Find the line containing "for name, factor" in the entries below. Restate it and each line after it, word for word, up to and including the line containing "eng.wait_ge(c_rlo, b - 1)".

--- PROVIDED RECORDS Enclosed Below ---

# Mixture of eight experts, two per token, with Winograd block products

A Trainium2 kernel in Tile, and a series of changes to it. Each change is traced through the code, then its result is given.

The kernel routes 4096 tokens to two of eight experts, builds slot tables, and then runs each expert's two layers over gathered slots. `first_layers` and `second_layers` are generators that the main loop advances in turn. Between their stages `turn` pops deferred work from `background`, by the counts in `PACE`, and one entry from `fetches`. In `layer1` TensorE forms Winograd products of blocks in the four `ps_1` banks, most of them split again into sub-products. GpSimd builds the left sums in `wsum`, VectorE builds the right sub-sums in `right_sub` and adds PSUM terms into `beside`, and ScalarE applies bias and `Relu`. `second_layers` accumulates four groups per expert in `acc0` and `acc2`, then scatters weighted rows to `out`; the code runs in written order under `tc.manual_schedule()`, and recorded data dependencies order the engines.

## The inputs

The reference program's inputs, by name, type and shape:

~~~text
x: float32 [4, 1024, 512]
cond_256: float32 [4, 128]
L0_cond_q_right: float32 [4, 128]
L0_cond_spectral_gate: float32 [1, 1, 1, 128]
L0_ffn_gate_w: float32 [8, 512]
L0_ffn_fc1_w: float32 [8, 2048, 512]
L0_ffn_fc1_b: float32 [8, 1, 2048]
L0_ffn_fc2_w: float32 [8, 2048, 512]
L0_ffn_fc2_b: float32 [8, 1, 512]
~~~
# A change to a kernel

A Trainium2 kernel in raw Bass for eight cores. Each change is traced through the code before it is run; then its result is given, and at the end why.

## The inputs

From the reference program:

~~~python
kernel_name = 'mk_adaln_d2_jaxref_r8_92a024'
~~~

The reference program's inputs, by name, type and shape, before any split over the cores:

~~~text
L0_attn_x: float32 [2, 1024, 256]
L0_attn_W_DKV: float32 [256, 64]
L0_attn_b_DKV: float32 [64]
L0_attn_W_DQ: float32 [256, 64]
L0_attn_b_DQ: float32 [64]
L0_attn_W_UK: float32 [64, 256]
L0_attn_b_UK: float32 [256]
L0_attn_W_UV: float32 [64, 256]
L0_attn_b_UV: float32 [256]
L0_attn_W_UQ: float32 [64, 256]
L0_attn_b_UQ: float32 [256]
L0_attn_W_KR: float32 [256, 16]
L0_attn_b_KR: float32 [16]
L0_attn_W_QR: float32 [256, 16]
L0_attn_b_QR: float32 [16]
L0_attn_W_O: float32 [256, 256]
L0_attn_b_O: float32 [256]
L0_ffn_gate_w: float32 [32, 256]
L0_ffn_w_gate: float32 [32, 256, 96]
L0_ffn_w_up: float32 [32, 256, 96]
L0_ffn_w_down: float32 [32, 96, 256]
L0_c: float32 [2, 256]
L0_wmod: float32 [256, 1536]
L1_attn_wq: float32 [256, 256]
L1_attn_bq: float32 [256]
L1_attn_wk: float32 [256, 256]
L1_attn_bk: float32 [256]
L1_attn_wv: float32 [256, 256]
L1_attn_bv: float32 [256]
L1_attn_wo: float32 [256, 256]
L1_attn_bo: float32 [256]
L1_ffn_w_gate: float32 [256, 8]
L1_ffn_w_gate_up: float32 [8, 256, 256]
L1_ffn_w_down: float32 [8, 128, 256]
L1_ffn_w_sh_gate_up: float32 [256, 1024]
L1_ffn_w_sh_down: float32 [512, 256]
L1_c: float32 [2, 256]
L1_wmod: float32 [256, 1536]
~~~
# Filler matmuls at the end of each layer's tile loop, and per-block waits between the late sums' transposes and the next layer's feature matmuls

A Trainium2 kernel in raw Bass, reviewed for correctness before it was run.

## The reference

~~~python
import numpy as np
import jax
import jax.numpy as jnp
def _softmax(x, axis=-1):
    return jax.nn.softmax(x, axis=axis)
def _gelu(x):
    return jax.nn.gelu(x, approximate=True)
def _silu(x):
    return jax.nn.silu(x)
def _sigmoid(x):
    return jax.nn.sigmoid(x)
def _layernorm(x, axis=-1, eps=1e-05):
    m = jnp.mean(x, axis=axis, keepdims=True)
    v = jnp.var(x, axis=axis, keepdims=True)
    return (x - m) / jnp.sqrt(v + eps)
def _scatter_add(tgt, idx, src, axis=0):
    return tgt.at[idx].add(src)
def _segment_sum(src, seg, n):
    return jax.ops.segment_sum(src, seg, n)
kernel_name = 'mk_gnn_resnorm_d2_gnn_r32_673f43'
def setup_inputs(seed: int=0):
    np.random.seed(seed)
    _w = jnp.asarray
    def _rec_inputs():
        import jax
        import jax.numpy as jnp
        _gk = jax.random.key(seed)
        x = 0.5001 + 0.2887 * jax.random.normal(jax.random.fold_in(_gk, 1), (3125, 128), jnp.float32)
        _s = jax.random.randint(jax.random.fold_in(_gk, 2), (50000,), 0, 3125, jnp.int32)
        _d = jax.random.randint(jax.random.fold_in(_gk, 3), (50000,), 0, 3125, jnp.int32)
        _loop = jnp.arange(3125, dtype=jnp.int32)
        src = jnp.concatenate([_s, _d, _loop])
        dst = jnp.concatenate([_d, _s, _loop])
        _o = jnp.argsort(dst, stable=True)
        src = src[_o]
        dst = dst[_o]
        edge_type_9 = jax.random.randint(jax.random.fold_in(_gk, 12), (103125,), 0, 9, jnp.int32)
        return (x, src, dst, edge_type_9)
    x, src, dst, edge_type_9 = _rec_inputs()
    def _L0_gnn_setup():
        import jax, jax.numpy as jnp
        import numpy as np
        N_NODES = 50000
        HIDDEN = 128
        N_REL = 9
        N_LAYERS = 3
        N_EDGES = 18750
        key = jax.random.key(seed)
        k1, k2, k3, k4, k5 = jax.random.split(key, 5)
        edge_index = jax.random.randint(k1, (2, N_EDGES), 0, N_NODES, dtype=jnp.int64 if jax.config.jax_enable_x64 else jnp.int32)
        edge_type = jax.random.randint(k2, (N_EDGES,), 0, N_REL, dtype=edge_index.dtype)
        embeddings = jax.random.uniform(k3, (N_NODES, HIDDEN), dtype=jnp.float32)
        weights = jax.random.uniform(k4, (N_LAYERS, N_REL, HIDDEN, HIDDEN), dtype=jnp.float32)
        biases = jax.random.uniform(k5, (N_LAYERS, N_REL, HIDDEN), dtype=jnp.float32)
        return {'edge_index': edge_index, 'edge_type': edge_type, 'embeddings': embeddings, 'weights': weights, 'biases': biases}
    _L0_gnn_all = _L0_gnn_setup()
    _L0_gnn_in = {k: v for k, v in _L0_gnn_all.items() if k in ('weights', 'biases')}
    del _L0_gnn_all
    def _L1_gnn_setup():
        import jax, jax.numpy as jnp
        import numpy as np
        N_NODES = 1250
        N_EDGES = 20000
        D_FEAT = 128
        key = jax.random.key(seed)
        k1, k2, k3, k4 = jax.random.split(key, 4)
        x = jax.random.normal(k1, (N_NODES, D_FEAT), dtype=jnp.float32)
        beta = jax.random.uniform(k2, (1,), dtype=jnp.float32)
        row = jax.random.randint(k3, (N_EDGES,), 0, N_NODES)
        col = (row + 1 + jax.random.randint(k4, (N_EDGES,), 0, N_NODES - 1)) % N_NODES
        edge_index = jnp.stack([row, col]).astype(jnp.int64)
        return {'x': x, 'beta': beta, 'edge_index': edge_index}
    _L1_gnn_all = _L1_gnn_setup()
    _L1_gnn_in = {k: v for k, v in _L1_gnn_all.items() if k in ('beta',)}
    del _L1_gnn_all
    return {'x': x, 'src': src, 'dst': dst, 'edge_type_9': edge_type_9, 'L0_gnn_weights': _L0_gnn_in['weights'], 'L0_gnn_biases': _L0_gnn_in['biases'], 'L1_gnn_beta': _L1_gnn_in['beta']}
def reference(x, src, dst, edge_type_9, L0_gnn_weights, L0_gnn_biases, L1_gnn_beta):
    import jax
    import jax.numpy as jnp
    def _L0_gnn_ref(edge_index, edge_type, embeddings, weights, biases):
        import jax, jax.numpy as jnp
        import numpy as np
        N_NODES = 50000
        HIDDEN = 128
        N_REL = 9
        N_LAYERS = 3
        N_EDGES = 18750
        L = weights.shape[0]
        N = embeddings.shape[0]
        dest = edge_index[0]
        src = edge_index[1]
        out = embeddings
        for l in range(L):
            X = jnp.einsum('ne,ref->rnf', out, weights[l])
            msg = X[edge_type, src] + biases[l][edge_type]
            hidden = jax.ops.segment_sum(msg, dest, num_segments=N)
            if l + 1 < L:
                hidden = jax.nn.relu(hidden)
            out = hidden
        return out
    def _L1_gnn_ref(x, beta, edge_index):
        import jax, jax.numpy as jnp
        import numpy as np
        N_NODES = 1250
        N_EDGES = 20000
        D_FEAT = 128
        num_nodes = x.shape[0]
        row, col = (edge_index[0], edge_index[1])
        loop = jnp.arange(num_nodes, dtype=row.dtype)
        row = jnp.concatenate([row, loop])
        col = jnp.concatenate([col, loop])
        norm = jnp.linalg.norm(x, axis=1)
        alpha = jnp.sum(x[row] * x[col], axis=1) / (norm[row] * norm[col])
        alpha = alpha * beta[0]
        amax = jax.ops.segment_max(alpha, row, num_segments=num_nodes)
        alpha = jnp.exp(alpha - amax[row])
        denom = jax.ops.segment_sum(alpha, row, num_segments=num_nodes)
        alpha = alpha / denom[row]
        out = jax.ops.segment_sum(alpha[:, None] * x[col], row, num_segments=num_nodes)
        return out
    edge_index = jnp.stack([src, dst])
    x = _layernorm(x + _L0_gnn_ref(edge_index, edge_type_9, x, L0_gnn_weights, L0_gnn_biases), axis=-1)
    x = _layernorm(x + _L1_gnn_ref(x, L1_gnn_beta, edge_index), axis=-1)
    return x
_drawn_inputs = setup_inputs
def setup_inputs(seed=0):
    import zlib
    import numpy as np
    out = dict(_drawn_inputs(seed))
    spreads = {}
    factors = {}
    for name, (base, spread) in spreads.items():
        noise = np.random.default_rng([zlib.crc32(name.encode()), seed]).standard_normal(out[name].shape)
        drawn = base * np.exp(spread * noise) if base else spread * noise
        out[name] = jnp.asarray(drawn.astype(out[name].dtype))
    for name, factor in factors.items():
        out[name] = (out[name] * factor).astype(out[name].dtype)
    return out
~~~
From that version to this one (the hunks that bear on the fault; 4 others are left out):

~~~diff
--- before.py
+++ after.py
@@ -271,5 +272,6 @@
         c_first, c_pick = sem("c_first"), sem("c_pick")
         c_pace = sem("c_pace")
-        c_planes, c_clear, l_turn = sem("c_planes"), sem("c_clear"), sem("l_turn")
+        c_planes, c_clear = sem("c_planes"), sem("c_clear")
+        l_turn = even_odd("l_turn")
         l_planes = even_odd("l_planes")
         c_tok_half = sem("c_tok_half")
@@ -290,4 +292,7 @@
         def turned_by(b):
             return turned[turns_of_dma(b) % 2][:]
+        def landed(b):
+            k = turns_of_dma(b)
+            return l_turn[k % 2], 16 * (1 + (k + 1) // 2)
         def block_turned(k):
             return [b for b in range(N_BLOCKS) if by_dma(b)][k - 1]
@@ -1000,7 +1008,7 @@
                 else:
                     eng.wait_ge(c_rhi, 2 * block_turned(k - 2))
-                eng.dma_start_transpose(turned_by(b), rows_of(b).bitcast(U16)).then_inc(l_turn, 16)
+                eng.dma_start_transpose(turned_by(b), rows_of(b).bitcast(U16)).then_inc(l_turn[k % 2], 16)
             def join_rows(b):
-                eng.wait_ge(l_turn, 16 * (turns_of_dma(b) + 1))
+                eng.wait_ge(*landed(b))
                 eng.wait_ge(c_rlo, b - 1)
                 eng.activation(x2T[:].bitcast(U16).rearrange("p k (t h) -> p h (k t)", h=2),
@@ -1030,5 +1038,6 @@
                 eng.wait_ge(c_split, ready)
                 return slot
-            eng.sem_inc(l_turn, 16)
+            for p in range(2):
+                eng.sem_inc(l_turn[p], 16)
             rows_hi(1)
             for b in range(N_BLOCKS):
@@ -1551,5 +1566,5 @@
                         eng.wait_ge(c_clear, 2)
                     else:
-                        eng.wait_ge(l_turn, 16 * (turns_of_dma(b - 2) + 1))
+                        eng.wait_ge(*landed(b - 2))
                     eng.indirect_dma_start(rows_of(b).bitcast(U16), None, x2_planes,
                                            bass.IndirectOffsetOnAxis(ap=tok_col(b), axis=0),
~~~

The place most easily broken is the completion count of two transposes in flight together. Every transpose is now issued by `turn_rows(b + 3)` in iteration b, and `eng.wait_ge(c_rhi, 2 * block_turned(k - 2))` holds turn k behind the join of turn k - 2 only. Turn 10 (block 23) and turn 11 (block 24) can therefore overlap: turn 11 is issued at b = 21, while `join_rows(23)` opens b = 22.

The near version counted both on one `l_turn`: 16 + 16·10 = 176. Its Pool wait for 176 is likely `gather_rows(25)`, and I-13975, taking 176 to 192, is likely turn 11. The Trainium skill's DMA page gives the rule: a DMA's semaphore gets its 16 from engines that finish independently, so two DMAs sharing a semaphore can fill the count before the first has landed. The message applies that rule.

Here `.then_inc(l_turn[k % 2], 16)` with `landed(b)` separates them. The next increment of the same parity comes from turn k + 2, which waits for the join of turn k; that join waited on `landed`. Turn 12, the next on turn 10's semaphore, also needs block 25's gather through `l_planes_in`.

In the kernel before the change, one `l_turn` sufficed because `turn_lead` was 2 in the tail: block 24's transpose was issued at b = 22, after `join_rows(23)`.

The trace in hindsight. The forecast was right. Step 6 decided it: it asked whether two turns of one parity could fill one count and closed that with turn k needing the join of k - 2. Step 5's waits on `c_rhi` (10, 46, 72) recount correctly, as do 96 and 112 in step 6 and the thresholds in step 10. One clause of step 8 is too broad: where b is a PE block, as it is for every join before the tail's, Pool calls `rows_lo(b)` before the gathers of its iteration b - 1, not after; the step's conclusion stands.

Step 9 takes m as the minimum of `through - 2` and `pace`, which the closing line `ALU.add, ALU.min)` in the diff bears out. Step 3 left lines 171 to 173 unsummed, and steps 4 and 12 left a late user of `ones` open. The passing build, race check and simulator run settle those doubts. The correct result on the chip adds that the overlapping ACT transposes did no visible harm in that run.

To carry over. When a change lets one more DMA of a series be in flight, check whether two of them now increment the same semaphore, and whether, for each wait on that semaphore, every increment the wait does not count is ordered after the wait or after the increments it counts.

--- End of Enclosed PROVIDED RECORDS ---

__RESPONSE AREA__:
    for name, factor in factors.items():
        out[name] = (out[name] * factor).astype(out[name].dtype)
    return out
~~~
From that version to this one (the hunks that bear on the fault; 4 others are left out):

~~~diff
--- before.py
+++ after.py
@@ -271,5 +272,6 @@
         c_first, c_pick = sem("c_first"), sem("c_pick")
         c_pace = sem("c_pace")
-        c_planes, c_clear, l_turn = sem("c_planes"), sem("c_clear"), sem("l_turn")
+        c_planes, c_clear = sem("c_planes"), sem("c_clear")
+        l_turn = even_odd("l_turn")
         l_planes = even_odd("l_planes")
         c_tok_half = sem("c_tok_half")
@@ -290,4 +292,7 @@
         def turned_by(b):
             return turned[turns_of_dma(b) % 2][:]
+        def landed(b):
+            k = turns_of_dma(b)
+            return l_turn[k % 2], 16 * (1 + (k + 1) // 2)
         def block_turned(k):
             return [b for b in range(N_BLOCKS) if by_dma(b)][k - 1]
@@ -1000,7 +1008,7 @@
                 else:
                     eng.wait_ge(c_rhi, 2 * block_turned(k - 2))
-                eng.dma_start_transpose(turned_by(b), rows_of(b).bitcast(U16)).then_inc(l_turn, 16)
+                eng.dma_start_transpose(turned_by(b), rows_of(b).bitcast(U16)).then_inc(l_turn[k % 2], 16)
             def join_rows(b):
-                eng.wait_ge(l_turn, 16 * (turns_of_dma(b) + 1))
+                eng.wait_ge(*landed(b))
                 eng.wait_ge(c_rlo, b - 1)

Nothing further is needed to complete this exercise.